‘Hollywood on Lake Michigan’ Has You Touring Chicago with an Informed Movie Buff by Your Side

Striking an odd balance between the history of a city and a full-fledged guidebook, Hollywood on Lake Michigan nevertheless works — as a guidebook, as a history, but most significantly as a warm and expansive portrait of a city, researched and written by long-term Chicago residents Michael Corcoran and Arnie Bernstein. Try not to read it in one sitting.

For the most part, it’s unclear which author wrote which portions of the text. A variety of voices emerge from the book, itself organized geographically by sectors of the city and not meant to be read cover-to-cover, rather than as a reference to pick up when curiosity strikes. The first clear voice is that of the historian, arising from Bernstein’s research on Chicago’s role in the silent era of cinema, all the way back to the origins of the Selig Polyscope Company, which sprung out of a scheme to copy the design of the pioneering Lumiere brothers’ Cinematographe to create a new patented camera and projection system. The opening chapter on “The Silent Era” survives from the book’s first edition, written solely by Bernstein, as a chronicle of the days in which Chicago was a true rival to Hollywood and home to studios like the Essanay Film Manufacturing Company, whose tumultuous relationship with contracted star Charlie Chaplin provides some of the book’s more relevant gossip.

Most importantly, the chapter provides a significant excerpt narrating the career of seminal African-American filmmaker Oscar Micheaux, presented alongside a slew of other segments detailing the longevity of race films. The Chicago of the silent era depicted in these pages, furthermore, receives a balanced treatment detailing the popular reaction to aggressive, socially minded dramas like Micheaux’s as well as the controversy over The Birth of a Nation and the appeal of stereotype-driven comedies that provoked the founding of new minority film initiatives. Firmly regimented by location and by subject, the authors know stay on task and do not attempt a full-scale historicizing of race in Chicago cinema, but the impressive groundwork remains for readers to conduct their own, supplemental research.

Leaving these concerns behind, the book adopts the tone of Corcoran, a professional tour guide, as it delves into its locational walkthrough of Chicago, filled with as many illuminating segments as five-line blurbs on a building where one might recognize a shot from Return to Me. The negatives are interspersed with rewards; freed of a strictly academic or historical approach, the authors seize the opportunity to give not only a block-by-block dissection of Chicago’s presentation in the movies, but to delve into the lives and work of individuals in the film industry who have made Chicago their home. Harold Ramis receives a fair amount of awestruck praise for his serious investigations into psychology for Groundhog Day and Analyze This, though others profiled by Corcoran and Bernstein may be unfamiliar to readers, such as special effects coordinator Dieter Sturm and actress Denise Hughes, best known for a brief but pivotal role in Stranger Than Fiction into which she brings her real-life expertise as a bus driver.
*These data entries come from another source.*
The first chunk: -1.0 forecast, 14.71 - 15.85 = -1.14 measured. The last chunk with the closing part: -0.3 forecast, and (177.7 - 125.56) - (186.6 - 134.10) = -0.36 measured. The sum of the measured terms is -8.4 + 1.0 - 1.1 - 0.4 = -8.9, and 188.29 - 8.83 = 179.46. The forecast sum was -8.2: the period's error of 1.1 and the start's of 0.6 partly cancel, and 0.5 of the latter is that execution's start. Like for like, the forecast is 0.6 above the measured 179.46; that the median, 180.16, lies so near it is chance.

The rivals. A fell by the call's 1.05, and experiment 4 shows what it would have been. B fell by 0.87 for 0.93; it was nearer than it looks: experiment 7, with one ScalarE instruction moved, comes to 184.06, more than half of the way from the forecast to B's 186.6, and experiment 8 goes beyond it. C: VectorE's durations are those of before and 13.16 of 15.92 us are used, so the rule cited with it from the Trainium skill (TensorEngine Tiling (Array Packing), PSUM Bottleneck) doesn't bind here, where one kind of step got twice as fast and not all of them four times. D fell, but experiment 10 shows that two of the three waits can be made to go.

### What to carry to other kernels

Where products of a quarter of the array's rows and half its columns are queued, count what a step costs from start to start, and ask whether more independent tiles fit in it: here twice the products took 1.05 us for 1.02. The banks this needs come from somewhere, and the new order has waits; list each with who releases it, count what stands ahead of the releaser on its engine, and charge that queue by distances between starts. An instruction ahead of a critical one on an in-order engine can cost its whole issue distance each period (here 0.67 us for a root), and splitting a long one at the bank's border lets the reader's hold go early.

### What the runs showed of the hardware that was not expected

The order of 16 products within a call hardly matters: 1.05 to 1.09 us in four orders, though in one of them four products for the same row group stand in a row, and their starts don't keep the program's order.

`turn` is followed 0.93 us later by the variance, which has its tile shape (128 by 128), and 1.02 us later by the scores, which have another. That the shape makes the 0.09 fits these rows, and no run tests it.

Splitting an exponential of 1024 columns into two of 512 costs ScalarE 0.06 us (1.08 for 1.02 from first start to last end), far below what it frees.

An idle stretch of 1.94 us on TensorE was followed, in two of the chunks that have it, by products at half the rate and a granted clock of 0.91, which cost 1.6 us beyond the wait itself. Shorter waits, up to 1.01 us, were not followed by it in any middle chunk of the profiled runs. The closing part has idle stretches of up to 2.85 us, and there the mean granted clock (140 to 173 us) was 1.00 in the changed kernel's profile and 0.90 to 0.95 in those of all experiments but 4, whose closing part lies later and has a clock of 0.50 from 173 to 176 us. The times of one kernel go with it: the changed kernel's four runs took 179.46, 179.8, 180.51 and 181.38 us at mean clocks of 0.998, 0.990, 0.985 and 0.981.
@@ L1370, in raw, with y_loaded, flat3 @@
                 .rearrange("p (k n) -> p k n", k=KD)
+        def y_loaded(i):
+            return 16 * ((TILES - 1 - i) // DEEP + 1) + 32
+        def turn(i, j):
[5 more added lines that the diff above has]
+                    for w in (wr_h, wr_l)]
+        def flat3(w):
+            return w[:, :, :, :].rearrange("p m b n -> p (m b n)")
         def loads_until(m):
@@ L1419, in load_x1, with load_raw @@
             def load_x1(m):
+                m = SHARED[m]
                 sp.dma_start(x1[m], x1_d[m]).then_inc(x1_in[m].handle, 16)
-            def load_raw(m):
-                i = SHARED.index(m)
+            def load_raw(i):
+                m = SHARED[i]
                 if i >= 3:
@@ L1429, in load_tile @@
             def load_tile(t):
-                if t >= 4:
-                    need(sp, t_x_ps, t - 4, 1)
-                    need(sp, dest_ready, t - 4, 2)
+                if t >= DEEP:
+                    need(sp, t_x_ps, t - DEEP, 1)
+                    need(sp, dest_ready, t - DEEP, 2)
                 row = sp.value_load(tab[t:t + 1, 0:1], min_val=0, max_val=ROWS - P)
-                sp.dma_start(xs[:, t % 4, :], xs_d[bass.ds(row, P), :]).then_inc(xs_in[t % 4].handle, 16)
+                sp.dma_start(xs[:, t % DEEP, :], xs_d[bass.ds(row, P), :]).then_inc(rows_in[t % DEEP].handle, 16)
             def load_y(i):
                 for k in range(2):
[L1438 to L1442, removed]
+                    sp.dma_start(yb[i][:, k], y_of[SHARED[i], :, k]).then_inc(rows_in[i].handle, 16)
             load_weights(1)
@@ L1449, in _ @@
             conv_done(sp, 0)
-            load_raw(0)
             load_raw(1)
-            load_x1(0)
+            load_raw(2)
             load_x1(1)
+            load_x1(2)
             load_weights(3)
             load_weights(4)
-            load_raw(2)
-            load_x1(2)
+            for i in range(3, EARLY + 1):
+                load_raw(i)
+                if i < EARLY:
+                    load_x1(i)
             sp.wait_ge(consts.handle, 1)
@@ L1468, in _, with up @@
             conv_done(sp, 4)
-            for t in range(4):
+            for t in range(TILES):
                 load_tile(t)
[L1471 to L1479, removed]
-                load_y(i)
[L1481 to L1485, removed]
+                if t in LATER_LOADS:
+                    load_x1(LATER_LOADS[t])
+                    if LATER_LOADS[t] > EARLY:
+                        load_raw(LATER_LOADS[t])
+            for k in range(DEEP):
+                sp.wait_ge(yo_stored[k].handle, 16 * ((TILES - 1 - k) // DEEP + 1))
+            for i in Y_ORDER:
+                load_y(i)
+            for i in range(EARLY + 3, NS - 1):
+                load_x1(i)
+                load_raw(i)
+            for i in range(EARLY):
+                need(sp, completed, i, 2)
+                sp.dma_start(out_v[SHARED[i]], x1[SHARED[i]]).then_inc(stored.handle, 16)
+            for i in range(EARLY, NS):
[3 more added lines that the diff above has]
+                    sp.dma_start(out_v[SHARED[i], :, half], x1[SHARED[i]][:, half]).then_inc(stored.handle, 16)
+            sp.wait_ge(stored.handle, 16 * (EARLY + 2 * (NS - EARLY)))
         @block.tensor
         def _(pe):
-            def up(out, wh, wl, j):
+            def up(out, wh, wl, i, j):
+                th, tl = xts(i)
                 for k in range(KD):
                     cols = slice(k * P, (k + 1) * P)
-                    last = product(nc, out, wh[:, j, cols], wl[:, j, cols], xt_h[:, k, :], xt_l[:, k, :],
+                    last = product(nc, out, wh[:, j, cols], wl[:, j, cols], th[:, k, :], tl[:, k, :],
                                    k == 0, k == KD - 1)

For every carefully rendered portrait of a Chicagoan who has devoted something of themselves to filmmaking, there’s a tossed-off remark about the acting talent of Keanu Reeves, whose roles in multiple Chicago productions give Corcoran and Bernstein the opportunity to hone their digs about stone-faced acting and deadpan dialogue. Welcome as their enthusiasm for the films discussed may be, the jocular tone interspersed throughout creates the sort of unevenness that’s only tolerable if one is using the work as a reference book, and not a cohesive read.

Which, it should be mentioned, is truly unfortunate, if only a minor point against the authors’ success overall. For Corcoran and Bernstein have constructed something more than a reference, or a guidebook, or an atlas by way of IMDb trivia (though the book does include one of the all-time funniest behind-the-scenes anecdotes this author can remember, courtesy of Verne Troyer on the set of Baby’s Day Out). Indeed, Hollywood on Lake Michigan bursts at the seams with passion not only for movies and architecture, but for people and their passions, and the shared histories between them that have made a life in Chicago, for these writers, so memorable and enriching as to spur two editions of this rewarding and engrossing book.

Everyone who has traveled can recall the experience of stepping into a new city for the first time, the first breath of air that seems to contain stories, architecture, and a certain flavor of freedom that comes with new sidewalks and streets to wander. The truest testament to Corcoran and Bernstein’s achievement is that Hollywood on Lake Michigan feels a little like taking that deep breath.